Увидев подъехавшего полковника, капитан Ней доложил о прибытии.

— Сколько с тобой провианту? — спросил Батасов.

— Муки ржаной и круп на четыреста пять человек, всего 101 четверть, — ответил капитан Ней.

— Почему малое количество? По полуосмине на человека… Сего провианту на июнь месяц едва хватит. Где провиант на июль, который еще при мне в Тобольске получил капрал Дмитрий Чагин? — сердито спросил Батасов.

— Сие не ведаю, господин полковник, верно, не успели подвести на пристань, а мне было ведено вице-губернатором без промедления отплывать…

Батасов выругался и поскакал обратно в канцелярию. Заботы о провианте не кончились.

Вернувшись в канцелярию, послал денщика за поручиком Маремьяновым и велел тому привести на допрос коменданта Глебовского.

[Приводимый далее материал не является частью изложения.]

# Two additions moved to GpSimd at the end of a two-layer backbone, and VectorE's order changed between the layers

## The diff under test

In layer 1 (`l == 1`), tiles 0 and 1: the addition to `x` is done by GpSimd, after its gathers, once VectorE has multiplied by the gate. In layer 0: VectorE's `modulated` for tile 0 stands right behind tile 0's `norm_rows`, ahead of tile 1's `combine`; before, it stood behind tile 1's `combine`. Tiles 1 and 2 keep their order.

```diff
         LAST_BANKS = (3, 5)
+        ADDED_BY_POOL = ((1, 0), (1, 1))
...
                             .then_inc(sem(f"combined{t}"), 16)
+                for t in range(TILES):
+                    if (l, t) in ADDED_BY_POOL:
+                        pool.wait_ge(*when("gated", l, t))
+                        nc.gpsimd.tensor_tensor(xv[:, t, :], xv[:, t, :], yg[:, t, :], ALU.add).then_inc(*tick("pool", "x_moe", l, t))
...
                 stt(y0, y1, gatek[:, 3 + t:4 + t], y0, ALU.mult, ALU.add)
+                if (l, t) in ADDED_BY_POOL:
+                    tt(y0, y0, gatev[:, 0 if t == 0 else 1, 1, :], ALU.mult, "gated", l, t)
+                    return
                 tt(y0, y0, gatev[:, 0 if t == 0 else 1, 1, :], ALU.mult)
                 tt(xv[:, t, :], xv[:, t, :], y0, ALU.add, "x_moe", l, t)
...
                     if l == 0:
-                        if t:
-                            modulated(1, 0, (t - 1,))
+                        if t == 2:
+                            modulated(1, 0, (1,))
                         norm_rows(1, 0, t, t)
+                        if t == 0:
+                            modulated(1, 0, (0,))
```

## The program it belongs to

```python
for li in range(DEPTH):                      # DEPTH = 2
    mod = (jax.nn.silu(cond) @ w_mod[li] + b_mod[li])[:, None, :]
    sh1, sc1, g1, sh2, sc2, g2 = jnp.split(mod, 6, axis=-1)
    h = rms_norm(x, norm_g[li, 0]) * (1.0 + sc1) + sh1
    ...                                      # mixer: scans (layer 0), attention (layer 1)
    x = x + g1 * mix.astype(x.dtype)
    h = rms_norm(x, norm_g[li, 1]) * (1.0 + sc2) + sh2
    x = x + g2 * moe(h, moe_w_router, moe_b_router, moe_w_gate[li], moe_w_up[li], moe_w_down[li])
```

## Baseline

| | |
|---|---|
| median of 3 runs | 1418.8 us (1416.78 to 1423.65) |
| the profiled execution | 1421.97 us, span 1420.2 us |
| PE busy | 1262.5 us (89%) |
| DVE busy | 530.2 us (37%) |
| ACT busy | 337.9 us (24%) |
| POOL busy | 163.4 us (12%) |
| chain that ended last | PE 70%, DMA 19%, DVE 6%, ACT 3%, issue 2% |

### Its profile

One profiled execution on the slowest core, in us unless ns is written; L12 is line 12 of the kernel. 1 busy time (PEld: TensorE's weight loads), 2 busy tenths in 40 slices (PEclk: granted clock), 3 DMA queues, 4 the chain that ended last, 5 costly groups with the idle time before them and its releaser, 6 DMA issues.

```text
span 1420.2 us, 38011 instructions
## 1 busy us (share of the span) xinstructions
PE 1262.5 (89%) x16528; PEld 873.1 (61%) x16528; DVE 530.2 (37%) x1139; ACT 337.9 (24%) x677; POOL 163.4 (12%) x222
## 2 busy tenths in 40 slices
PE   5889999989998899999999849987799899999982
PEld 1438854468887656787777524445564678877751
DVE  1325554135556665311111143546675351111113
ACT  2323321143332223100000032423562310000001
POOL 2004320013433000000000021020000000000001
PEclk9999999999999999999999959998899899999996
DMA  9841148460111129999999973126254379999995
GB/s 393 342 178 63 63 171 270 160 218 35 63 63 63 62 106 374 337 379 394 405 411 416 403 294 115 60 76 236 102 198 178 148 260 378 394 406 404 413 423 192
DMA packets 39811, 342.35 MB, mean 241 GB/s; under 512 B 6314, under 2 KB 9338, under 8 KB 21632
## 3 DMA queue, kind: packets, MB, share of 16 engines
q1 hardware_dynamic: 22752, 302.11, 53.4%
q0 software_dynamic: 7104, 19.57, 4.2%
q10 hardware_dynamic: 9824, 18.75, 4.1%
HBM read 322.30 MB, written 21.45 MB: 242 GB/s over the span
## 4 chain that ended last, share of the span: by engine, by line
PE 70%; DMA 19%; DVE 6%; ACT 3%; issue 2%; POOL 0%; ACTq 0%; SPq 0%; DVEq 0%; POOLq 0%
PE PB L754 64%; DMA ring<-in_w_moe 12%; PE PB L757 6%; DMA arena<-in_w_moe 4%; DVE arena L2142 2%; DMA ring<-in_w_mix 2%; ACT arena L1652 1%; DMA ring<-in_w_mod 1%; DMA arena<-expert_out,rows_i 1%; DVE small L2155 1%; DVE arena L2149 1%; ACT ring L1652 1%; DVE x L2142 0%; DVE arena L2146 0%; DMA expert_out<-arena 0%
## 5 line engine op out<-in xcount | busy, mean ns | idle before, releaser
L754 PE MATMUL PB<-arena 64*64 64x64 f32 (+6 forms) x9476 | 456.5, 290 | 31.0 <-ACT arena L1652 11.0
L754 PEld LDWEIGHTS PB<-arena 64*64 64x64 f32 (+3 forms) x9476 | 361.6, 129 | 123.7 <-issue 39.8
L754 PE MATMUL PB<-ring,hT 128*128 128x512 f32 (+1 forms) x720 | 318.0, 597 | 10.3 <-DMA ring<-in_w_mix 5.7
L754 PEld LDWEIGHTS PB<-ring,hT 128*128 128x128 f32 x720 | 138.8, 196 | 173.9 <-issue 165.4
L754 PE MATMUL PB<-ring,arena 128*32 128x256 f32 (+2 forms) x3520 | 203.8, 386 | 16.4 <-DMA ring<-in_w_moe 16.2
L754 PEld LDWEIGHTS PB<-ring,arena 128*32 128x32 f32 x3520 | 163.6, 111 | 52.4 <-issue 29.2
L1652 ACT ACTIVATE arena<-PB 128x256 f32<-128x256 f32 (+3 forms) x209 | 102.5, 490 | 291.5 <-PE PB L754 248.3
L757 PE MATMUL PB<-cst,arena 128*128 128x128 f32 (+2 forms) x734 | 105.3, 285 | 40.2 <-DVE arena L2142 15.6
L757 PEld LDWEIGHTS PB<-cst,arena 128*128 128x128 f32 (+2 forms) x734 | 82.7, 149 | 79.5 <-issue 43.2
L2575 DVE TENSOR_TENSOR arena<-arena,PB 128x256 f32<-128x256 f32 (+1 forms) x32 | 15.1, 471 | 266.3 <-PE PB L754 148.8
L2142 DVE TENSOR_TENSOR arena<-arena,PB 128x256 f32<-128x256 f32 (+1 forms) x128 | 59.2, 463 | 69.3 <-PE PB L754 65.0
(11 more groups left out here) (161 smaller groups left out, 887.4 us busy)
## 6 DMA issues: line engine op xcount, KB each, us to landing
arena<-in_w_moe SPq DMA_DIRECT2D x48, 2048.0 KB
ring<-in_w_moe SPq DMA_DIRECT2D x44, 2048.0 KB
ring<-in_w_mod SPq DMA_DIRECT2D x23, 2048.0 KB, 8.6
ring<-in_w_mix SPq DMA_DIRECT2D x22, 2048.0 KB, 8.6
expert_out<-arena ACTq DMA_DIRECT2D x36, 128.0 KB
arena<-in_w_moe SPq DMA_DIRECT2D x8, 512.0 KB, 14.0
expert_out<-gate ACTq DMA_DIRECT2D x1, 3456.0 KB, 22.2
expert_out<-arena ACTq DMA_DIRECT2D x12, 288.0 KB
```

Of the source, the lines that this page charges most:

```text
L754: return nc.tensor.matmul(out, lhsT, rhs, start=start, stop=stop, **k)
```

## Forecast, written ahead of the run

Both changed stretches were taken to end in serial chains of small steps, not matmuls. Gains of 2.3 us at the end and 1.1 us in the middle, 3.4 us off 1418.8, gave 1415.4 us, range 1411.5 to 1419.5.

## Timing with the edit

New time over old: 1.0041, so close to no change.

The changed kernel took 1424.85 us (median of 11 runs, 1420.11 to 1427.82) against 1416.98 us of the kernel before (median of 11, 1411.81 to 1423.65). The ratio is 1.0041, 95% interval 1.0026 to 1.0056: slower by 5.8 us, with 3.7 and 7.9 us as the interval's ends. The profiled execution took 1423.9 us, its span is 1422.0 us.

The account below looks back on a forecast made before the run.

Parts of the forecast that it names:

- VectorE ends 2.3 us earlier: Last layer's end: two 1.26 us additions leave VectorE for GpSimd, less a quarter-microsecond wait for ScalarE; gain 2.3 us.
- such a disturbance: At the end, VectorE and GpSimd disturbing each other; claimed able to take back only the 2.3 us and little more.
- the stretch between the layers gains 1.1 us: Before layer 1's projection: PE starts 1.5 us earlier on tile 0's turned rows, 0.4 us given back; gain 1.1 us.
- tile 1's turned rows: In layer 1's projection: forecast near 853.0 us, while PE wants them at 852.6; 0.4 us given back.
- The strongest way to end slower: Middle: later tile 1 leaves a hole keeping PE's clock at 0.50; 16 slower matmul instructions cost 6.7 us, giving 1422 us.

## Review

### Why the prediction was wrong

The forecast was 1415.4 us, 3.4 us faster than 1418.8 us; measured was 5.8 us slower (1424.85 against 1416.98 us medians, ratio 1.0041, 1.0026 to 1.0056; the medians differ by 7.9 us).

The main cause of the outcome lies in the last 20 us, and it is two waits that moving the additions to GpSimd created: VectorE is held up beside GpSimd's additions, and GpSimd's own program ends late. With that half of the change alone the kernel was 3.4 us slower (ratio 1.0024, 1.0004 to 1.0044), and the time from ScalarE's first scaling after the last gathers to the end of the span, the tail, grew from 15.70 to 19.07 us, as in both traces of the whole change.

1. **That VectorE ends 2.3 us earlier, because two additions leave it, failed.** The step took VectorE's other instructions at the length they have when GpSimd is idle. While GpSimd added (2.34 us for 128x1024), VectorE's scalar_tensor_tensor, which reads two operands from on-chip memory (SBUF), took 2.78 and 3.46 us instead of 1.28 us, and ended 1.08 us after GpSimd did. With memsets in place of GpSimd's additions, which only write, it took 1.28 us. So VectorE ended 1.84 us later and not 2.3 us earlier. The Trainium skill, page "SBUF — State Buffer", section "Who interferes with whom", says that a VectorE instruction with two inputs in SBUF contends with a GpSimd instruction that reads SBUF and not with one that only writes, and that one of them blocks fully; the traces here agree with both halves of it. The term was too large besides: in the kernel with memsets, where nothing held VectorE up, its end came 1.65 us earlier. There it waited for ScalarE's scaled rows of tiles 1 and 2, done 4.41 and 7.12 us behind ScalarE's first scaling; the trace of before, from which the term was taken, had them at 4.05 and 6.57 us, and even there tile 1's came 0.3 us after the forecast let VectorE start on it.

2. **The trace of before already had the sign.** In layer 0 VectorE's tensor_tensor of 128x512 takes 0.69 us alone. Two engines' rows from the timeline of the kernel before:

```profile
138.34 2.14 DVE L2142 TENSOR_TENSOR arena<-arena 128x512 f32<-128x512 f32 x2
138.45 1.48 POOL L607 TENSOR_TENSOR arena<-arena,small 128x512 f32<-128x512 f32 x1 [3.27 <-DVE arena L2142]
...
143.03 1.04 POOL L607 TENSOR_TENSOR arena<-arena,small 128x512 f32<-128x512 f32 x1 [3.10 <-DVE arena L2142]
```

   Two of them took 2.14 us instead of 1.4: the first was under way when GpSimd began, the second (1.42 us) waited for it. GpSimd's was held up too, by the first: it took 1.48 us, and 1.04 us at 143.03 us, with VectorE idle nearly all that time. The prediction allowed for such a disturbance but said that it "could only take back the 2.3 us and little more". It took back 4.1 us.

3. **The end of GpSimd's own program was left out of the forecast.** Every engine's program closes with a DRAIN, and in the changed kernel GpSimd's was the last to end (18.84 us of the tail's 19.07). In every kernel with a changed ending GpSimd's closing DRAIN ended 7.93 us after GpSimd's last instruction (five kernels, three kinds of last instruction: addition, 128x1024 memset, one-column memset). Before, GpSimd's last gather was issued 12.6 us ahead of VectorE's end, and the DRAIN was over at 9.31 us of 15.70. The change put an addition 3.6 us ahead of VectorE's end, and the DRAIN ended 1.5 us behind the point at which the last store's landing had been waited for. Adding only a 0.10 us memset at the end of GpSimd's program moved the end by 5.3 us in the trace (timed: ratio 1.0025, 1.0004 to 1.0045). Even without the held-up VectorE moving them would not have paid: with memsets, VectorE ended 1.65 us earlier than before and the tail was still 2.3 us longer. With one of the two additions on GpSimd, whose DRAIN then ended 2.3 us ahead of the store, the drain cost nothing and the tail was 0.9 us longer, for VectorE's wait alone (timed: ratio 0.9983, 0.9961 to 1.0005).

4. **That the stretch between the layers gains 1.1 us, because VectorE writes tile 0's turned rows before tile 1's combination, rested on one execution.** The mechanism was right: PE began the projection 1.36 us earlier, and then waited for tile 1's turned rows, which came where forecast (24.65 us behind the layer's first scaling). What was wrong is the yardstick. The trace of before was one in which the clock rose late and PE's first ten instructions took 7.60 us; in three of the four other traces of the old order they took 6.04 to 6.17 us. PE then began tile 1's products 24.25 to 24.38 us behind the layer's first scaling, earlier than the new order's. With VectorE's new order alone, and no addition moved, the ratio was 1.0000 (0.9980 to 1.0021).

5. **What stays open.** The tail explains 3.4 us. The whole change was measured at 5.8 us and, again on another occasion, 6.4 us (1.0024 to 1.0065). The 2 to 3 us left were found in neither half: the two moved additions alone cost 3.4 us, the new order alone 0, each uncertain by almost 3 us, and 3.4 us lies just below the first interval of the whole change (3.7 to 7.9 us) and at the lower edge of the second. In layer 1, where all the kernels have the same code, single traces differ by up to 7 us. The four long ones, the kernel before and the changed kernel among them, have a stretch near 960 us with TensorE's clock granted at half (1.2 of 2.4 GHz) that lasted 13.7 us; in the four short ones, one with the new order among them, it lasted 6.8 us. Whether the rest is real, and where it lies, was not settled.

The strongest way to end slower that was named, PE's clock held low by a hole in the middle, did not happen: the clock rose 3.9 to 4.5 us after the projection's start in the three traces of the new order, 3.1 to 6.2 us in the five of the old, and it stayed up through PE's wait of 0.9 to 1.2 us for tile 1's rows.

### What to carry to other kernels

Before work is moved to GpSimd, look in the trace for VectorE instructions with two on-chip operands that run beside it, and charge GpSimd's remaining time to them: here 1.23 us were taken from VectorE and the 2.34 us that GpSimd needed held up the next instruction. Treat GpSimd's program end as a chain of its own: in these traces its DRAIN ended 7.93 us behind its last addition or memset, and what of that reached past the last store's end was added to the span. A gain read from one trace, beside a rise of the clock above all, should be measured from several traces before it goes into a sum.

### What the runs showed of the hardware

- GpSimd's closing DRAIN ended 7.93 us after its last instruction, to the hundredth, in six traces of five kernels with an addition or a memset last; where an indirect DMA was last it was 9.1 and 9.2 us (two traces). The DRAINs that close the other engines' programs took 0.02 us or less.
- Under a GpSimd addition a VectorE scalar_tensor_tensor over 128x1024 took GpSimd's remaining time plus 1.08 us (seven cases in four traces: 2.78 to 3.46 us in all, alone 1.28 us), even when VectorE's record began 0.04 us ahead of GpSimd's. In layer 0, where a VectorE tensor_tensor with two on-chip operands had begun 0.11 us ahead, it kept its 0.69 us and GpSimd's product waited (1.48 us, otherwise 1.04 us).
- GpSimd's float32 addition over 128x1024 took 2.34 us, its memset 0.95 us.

Глебовский за последние дни похудел и осунулся. Под глазами чернели вдавленные до кости круги. Пряча дрожь, сжал пальцами полы камзола.

— О присяге Устав его императорского величества в котором числе прислан тебе и котором числе публикован всякого чина людям? — спросил сухо Батасов.

— Его императорского величества печатный устав о присяге получил я из Тобольска через сержанта Ивана Островского мая 21-го дня и того же мая 22-го дня с письменного устава копию публиковал в народе и выставил у градских ворот, — ответил потупясь Глебовский.

— Которого числа приказал приходить к помянутой присяге?

— Того же числа посылал служилых людей в деревни и села для созыва в город к присяге… Приходить же стали к 25 мая по 2 июня.

— Какого числа подал полковник Немчинов письмо о противности, и при ком зачтено оное письмо пред народом у церкви было и по чьему велению?